Today, for context, the population of Greenland is only about 56,000 people. So, that number of almost 4,000 IUDs back in the ’60s and ’70s is a large chunk of that, or a significant chunk of that.
It’s very significant.
This policy didn’t entirely end until the 1990s, right?
That’s right. While you might technically date the program itself as we talk about it and how it was launched in ’35, you might technically date it to have ended formally in ’75. There were unethical, manipulative and coercive practices of IUD insertion that continued well into the late 20th century in Denmark. So, there are women who have come forward and who have recounted stories of being involuntarily fitted with an IUD up into the ’90s. And I would say just to add to that, the Danish administration of the health care system in Greenland ends in ’92, and then in ’92, it is the Greenlandic government that takes over the administration of the health care system. So, these women are recounting that this practice has continued and bled into the Greenlandic home rules administration of the health care system.

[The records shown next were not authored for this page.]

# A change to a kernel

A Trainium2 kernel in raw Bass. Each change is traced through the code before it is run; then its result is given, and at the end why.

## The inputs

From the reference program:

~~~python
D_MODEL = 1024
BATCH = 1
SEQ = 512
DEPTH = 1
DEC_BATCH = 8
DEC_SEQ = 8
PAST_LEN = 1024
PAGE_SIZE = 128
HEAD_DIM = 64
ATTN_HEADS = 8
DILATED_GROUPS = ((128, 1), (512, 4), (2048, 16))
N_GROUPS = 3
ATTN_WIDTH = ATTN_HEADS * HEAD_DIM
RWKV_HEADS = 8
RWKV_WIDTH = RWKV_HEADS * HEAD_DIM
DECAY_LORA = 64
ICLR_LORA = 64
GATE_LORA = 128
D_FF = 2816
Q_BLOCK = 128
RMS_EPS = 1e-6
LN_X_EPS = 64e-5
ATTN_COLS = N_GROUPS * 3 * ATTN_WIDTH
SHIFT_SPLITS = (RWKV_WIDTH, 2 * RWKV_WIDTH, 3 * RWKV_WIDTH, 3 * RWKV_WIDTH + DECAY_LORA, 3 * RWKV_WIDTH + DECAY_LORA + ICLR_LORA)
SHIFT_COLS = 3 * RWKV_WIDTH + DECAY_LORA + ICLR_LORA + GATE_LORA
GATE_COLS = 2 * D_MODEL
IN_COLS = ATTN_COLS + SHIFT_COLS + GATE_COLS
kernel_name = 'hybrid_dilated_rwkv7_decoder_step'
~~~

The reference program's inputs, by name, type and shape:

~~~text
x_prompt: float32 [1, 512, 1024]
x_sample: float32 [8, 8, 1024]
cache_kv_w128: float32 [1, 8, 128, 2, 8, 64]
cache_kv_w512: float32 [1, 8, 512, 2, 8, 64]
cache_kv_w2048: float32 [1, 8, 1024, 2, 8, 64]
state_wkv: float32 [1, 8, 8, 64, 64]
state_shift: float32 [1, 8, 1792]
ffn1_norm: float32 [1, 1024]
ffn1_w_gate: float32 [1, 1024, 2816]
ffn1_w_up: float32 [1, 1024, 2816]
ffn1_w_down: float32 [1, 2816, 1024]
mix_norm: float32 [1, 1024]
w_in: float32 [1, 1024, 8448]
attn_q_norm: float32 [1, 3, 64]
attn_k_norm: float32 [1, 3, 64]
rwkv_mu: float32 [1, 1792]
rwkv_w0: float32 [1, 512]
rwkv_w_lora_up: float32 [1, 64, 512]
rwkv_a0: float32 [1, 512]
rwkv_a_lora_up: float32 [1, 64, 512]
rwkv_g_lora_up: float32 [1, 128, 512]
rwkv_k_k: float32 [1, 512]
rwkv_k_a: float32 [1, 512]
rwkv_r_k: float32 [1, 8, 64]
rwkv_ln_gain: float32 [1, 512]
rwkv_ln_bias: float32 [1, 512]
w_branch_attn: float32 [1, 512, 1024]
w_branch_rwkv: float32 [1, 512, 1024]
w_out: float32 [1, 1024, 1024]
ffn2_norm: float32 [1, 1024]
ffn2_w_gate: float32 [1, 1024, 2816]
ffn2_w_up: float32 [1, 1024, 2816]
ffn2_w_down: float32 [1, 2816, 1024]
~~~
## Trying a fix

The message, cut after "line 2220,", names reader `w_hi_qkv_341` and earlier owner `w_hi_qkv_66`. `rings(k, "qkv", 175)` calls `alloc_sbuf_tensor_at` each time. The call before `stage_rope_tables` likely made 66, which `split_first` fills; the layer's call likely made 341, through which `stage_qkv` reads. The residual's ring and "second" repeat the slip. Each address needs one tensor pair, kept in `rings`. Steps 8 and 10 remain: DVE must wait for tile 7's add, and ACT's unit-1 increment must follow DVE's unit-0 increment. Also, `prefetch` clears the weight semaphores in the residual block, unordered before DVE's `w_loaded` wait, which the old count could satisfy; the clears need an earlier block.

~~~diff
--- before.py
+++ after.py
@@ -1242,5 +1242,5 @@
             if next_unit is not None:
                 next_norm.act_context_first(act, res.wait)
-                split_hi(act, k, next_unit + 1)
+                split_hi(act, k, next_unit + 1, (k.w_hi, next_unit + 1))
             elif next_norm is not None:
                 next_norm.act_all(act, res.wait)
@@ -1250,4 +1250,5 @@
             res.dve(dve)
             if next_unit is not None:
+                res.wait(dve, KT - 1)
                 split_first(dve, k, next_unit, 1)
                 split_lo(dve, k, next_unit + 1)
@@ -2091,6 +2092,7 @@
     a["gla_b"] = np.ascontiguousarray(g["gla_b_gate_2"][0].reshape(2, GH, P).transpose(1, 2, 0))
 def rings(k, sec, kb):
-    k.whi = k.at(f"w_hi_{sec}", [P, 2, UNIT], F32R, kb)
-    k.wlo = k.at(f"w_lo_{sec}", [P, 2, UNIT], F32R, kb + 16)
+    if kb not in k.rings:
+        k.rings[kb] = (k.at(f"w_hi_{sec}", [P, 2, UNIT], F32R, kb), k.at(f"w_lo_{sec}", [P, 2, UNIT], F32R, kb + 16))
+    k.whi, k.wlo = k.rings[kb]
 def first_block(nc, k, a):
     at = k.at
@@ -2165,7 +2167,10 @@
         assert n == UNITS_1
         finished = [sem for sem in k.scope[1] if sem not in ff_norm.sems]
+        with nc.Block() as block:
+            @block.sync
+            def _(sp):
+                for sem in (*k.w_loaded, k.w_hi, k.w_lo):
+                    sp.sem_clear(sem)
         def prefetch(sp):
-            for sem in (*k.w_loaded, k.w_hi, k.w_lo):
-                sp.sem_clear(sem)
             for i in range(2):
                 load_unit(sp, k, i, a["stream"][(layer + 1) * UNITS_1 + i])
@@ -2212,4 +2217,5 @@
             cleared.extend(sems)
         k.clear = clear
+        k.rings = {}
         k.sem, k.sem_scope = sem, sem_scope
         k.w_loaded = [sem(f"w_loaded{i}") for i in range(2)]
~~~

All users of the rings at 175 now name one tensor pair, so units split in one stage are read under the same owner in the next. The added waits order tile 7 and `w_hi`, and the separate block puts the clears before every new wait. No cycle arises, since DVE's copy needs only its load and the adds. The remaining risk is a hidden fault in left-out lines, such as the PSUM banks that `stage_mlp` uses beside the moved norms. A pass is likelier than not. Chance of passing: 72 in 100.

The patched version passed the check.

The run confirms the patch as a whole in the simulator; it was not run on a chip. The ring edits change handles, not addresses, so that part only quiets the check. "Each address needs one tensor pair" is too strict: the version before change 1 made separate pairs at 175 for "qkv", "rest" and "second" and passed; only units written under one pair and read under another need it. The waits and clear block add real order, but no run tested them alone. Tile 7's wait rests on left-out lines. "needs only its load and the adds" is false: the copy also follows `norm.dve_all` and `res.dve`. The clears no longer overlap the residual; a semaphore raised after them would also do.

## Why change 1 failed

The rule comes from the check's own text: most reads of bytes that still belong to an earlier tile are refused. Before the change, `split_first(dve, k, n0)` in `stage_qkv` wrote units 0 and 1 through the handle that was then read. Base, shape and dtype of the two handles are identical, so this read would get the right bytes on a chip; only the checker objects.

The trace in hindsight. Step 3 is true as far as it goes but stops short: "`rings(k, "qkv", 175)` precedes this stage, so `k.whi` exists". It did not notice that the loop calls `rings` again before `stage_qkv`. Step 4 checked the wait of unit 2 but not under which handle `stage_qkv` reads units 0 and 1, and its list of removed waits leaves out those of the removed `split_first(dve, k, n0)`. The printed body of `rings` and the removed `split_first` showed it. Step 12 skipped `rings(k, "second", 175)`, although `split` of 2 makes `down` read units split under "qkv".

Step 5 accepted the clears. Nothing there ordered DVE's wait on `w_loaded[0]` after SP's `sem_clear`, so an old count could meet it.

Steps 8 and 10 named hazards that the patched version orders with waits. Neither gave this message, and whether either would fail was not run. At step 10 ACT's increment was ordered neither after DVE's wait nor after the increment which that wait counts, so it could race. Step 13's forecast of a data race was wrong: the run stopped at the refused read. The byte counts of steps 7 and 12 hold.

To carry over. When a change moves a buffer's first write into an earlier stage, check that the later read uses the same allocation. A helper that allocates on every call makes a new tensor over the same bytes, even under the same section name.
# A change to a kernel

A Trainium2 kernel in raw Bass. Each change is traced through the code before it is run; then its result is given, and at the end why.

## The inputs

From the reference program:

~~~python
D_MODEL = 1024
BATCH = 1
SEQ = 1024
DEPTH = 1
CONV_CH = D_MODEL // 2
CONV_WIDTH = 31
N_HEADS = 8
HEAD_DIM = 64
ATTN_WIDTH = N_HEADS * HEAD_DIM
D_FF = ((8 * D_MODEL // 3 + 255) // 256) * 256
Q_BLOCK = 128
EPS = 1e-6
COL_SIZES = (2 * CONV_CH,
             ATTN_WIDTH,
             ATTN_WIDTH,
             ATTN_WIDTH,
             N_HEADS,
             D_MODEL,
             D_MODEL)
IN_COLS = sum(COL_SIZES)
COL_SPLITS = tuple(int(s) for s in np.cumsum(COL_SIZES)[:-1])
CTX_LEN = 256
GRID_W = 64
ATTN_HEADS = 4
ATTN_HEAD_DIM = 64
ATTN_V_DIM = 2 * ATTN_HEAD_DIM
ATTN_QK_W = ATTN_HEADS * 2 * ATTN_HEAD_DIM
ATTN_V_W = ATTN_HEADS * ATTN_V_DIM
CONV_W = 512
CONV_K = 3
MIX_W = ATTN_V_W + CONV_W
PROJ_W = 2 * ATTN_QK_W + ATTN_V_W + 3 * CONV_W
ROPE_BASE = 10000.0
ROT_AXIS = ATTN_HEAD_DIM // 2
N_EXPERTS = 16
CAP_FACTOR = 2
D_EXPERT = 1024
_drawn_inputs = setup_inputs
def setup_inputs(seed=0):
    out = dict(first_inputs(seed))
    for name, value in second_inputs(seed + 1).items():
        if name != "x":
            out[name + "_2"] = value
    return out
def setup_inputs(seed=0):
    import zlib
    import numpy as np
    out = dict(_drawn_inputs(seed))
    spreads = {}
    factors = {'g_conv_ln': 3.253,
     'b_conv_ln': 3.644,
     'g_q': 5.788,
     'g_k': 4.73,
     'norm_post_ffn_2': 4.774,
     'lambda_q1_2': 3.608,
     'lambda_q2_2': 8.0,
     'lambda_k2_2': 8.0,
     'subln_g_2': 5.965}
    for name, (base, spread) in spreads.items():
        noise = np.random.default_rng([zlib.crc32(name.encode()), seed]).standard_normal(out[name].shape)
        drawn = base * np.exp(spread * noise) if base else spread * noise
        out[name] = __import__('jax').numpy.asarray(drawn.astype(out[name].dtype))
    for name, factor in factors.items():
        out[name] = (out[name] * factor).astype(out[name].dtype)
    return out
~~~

I understand there is currently a lawsuit being brought by women who had these IUDs inserted. What are they asking for?
They are asking the Danish government to recognize that their human rights have been breached as a result of this IUD practice and they are asking for reparations. My understanding is that the amount that they are currently seeking is $43 million Danish kroner in reparations.
That’s about $6.5 million they’re asking for. Did the Danish prime minister offer anything beyond words in her apology? Was there any talk of financial compensation?
Yes. So, after years of pressure by the women and their allies, the Danish Prime Minister Mette Frederiksen finally announced that Denmark will pay some form of reparations, although it remains to be seen how much. And there are Greenlandic Inuit people and politicians who are currently asking for the reparative work that this apology will require. They’re asking for monetary compensation, for access to psychologists and counseling and so on. So in other words, it’s not generally seen as enough to apologize, but this apology is the beginning of a long process of necessary reparative work, and it’s uncertain how Mette Frederiksen and the Danish government will decide to take on and carry out this responsibility.
I know that you, yourself, are Danish but I wonder how you’ve seen this being discussed by the women who were impacted by this policy.
I have seen that it is significant but it has come several years after the women came forward with their stories. Since the IUD program began in the ’60s, these women have already been waiting a long time. And with the years that have passed since this history entered the Danish media landscape, they’ve been made to wait even longer. Now, this doesn’t mean that the apology is not seen as significant. It is. And in fact, as the forewoman of the group of women who have been impacted, Naja Lyberth, proclaimed in the Greenlandic Inuit news media KNR, and I quote, that “their fight and resistance has borne fruit.” So, it is significant. Now what remains to be seen is what will materialize of it in terms of actual material support and reparations.
This interview has been lightly edited and condensed for clarity.